> [Exercise goal]
From the entries below, reproduce exactly the line containing "-438,13 +439,14 @@", the line containing "-811,6 +813,34 @@", and every line in between, with nothing added.

> [Record excerpts]
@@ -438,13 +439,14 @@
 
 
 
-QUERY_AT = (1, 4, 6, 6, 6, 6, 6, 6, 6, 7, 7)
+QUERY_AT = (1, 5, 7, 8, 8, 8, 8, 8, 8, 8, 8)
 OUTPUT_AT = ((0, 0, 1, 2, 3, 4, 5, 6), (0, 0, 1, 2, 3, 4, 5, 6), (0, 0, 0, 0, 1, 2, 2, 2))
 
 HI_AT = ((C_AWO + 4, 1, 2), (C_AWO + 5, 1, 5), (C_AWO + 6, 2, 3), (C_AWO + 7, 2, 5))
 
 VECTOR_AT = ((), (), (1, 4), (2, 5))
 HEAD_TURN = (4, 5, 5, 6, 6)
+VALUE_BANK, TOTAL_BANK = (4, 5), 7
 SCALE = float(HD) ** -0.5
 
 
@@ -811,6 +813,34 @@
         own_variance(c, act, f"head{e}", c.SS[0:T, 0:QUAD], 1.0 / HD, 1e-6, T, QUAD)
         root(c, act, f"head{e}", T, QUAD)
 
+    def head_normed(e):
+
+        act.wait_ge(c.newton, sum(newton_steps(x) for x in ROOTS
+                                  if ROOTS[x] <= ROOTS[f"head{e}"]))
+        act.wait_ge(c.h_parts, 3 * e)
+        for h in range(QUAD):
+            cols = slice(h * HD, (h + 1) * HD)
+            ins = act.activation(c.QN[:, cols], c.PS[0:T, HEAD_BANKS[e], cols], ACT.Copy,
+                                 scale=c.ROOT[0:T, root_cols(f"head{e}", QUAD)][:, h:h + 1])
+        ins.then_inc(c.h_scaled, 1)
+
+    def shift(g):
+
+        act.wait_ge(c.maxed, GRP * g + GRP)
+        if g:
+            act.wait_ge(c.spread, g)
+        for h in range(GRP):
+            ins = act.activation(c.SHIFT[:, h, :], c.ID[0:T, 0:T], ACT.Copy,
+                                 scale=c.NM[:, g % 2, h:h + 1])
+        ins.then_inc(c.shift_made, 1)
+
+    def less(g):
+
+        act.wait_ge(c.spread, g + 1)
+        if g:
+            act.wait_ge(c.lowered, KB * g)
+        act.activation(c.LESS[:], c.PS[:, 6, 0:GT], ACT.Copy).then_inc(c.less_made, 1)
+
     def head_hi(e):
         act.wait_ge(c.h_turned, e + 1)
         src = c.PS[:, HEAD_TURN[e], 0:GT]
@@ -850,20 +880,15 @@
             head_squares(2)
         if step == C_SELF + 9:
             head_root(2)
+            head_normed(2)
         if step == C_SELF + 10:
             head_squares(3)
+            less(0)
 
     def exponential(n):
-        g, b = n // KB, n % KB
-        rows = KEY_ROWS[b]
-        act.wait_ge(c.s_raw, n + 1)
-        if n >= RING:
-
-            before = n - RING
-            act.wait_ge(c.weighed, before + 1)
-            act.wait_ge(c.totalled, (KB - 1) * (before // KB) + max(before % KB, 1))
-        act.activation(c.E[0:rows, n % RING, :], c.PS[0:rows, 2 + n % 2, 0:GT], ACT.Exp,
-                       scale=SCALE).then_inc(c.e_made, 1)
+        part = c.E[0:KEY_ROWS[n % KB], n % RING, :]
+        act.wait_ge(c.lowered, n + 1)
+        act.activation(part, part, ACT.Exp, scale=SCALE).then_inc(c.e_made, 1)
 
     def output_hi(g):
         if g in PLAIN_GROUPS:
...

...

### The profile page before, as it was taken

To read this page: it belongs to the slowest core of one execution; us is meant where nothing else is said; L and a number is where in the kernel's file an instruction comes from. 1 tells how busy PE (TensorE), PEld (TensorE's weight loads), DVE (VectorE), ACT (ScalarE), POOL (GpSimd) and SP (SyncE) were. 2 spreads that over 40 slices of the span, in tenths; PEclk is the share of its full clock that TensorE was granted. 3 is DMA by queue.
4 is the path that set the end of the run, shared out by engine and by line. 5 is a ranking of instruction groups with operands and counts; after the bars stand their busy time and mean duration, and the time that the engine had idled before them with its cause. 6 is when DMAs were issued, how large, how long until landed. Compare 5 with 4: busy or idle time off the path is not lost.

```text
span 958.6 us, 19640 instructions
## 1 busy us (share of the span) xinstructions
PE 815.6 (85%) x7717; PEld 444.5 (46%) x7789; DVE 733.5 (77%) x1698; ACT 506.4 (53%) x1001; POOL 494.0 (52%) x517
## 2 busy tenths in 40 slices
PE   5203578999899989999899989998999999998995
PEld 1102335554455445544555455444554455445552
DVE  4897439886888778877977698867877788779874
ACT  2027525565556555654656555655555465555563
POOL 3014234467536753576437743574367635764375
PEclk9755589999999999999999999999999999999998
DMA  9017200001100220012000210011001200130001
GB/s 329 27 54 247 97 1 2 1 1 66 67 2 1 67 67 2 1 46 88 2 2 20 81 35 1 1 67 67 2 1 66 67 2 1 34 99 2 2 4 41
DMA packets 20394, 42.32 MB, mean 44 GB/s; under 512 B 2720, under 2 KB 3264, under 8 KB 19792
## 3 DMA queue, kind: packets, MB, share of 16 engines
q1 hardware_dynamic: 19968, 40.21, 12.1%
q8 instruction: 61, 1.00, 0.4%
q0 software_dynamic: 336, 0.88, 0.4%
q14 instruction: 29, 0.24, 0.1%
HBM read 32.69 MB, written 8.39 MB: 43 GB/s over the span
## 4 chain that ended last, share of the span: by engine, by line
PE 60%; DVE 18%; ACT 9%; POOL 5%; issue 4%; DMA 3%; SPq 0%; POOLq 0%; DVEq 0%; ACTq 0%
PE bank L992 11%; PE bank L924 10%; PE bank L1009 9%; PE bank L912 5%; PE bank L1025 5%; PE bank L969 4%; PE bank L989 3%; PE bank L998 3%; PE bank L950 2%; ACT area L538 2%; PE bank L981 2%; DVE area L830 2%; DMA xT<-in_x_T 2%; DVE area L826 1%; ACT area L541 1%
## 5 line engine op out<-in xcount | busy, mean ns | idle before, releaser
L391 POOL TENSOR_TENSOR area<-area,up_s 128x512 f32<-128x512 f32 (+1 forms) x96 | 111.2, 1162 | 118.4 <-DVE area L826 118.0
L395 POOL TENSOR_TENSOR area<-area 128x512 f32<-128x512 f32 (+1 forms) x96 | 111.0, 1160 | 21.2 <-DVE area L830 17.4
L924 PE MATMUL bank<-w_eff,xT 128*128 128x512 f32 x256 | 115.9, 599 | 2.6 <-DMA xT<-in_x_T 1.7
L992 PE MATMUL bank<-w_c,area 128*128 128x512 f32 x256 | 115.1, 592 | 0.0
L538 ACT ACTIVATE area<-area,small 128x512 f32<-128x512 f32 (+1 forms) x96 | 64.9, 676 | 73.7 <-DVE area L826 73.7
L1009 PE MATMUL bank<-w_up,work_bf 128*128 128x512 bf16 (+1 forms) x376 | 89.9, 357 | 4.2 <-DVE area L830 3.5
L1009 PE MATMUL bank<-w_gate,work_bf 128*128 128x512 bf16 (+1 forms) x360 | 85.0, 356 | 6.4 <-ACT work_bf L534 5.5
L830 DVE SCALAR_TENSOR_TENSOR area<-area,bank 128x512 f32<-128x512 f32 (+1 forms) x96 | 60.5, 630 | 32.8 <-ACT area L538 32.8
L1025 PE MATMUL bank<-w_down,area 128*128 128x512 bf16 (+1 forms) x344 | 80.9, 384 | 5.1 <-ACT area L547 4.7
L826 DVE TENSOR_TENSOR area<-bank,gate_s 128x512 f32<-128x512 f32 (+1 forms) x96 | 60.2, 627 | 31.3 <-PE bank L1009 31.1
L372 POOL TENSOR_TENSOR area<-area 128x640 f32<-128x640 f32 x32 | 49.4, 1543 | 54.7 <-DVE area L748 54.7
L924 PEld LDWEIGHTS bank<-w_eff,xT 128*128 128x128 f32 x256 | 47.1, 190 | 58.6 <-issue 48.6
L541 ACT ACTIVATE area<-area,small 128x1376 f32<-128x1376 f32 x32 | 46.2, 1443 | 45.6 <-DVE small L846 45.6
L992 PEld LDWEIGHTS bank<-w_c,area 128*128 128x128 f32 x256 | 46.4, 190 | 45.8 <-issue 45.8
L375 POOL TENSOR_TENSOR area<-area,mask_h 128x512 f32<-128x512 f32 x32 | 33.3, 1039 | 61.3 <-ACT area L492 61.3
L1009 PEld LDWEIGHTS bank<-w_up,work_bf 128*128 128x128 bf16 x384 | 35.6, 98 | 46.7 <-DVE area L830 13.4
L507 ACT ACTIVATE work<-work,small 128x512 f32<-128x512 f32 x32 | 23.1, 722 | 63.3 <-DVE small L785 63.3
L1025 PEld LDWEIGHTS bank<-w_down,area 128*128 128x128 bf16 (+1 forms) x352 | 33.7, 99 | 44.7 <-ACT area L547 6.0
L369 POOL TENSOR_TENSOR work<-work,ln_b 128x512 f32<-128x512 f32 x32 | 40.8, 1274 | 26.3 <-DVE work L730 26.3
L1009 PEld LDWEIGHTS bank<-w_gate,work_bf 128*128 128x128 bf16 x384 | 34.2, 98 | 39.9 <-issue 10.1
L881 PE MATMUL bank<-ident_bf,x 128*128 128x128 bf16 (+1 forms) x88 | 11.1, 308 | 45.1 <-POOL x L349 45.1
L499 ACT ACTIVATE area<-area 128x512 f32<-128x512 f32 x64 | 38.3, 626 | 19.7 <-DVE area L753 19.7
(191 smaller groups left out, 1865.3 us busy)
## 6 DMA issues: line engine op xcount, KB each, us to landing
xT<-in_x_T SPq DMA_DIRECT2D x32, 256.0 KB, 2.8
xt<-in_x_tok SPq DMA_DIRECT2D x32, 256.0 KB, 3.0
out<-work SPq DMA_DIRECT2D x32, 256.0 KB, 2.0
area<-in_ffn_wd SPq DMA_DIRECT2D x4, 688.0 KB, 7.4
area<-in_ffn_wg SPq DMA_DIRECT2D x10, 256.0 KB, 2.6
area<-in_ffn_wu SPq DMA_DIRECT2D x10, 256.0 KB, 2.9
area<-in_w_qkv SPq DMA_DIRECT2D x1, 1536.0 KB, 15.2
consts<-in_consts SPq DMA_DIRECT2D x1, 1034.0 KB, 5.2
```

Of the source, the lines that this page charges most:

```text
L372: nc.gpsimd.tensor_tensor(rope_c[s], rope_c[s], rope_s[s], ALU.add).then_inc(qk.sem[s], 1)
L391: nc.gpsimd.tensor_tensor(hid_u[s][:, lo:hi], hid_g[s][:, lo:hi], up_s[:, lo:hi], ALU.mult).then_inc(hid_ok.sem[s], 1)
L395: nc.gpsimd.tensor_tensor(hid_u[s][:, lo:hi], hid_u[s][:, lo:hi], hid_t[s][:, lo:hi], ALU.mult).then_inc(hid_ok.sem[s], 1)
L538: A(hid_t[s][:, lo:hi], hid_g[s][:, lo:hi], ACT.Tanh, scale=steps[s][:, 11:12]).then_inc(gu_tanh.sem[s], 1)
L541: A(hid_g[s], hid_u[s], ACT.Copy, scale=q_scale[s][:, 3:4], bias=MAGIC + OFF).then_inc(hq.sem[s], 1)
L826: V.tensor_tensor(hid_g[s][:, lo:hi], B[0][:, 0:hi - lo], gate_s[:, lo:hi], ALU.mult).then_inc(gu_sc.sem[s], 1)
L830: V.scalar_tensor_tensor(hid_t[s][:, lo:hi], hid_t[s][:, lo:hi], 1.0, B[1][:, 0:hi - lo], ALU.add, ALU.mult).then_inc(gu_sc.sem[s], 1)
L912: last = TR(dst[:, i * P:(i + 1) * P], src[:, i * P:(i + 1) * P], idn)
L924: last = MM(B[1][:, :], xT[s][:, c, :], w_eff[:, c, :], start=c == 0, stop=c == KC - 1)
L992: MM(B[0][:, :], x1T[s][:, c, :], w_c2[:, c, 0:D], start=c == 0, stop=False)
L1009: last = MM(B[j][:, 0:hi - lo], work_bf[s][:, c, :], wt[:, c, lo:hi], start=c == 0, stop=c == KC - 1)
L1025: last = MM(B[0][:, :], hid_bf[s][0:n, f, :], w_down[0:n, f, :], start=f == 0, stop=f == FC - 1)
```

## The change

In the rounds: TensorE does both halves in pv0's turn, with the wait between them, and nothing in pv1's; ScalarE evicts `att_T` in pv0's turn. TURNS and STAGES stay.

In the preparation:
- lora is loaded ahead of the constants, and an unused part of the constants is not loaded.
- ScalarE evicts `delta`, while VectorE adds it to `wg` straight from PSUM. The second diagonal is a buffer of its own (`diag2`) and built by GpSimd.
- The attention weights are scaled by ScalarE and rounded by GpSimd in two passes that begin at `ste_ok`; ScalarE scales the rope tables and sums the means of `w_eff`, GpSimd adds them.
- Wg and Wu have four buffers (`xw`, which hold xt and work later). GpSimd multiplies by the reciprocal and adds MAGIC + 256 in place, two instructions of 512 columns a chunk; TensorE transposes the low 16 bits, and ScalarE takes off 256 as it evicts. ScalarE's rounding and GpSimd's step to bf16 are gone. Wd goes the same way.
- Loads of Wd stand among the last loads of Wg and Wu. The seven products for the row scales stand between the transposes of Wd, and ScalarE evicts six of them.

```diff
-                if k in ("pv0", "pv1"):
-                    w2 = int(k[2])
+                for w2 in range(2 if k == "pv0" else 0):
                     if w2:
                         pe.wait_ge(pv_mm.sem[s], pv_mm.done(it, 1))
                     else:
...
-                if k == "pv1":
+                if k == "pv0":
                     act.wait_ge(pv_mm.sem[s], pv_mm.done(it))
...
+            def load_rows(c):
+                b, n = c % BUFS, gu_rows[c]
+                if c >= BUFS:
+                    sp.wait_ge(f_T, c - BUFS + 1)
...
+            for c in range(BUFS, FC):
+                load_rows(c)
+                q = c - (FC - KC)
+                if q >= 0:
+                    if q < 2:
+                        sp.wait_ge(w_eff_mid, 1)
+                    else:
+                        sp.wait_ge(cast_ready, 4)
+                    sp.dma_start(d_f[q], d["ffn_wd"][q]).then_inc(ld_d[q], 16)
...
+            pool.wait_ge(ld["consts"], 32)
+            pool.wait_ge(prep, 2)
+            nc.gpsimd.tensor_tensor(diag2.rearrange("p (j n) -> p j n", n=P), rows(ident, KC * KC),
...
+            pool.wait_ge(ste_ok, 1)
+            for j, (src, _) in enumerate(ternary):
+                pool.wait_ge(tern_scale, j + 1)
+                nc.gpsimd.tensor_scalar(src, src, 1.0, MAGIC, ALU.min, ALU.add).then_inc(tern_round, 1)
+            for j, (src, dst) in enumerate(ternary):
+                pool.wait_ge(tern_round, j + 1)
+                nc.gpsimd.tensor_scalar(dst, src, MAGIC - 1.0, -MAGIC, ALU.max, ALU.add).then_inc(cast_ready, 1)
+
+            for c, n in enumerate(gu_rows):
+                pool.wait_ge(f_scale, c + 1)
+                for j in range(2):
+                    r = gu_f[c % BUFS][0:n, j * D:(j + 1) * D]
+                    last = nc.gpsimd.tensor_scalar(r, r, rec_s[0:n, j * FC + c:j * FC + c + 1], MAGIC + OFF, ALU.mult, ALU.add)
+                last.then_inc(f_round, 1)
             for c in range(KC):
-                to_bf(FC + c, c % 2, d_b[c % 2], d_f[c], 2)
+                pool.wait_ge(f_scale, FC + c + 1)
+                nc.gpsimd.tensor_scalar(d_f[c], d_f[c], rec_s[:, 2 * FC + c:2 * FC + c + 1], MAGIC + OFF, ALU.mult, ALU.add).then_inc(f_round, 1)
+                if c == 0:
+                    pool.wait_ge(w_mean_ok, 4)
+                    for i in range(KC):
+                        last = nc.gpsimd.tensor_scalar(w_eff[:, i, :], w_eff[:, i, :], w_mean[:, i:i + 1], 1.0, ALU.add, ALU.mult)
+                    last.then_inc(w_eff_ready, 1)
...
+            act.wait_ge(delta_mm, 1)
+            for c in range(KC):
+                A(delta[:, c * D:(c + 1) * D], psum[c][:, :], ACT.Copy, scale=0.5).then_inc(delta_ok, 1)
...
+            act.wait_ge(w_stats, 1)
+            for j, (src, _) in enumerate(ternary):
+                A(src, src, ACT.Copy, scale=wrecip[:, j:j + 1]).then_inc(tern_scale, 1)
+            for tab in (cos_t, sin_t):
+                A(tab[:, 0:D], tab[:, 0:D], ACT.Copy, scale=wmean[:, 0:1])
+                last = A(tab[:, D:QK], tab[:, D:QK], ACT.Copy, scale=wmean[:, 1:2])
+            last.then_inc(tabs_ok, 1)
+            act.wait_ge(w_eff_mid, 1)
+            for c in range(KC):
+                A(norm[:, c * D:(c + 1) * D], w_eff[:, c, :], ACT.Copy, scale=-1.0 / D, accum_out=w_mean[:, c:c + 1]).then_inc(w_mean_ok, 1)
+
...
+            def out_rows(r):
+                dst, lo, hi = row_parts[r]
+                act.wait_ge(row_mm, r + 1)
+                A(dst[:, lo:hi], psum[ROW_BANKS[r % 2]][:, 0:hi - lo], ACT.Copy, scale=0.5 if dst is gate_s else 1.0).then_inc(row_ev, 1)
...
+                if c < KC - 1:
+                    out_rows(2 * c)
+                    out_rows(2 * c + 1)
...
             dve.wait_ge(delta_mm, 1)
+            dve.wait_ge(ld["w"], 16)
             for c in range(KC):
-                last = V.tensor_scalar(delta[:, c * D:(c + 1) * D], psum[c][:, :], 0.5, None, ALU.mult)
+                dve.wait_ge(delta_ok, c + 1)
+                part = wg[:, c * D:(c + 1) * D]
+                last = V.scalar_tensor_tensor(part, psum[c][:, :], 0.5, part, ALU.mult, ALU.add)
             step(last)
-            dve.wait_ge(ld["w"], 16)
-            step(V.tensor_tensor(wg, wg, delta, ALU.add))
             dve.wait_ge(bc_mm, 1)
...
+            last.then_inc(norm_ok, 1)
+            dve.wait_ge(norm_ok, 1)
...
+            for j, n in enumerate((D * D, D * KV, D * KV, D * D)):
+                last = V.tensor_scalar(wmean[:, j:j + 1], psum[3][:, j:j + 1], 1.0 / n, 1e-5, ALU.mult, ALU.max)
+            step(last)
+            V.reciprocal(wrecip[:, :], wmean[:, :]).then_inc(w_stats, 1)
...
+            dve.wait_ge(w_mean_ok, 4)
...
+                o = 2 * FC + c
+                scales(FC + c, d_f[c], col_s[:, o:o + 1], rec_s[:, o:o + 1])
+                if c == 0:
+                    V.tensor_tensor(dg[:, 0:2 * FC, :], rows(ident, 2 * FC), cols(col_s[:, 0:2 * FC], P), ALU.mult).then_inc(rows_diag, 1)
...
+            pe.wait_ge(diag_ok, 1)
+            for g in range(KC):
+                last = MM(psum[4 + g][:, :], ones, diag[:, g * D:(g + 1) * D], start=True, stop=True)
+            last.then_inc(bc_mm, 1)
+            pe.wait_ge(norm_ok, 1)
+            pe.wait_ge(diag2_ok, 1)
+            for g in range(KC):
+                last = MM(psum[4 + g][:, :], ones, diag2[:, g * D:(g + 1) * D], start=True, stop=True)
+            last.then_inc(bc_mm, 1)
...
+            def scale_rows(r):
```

> [Solution to this exercise]
@@ -438,13 +439,14 @@
 
 
 
-QUERY_AT = (1, 4, 6, 6, 6, 6, 6, 6, 6, 7, 7)
+QUERY_AT = (1, 5, 7, 8, 8, 8, 8, 8, 8, 8, 8)
 OUTPUT_AT = ((0, 0, 1, 2, 3, 4, 5, 6), (0, 0, 1, 2, 3, 4, 5, 6), (0, 0, 0, 0, 1, 2, 2, 2))
 
 HI_AT = ((C_AWO + 4, 1, 2), (C_AWO + 5, 1, 5), (C_AWO + 6, 2, 3), (C_AWO + 7, 2, 5))
 
 VECTOR_AT = ((), (), (1, 4), (2, 5))
 HEAD_TURN = (4, 5, 5, 6, 6)
+VALUE_BANK, TOTAL_BANK = (4, 5), 7
 SCALE = float(HD) ** -0.5
 
 
@@ -811,6 +813,34 @@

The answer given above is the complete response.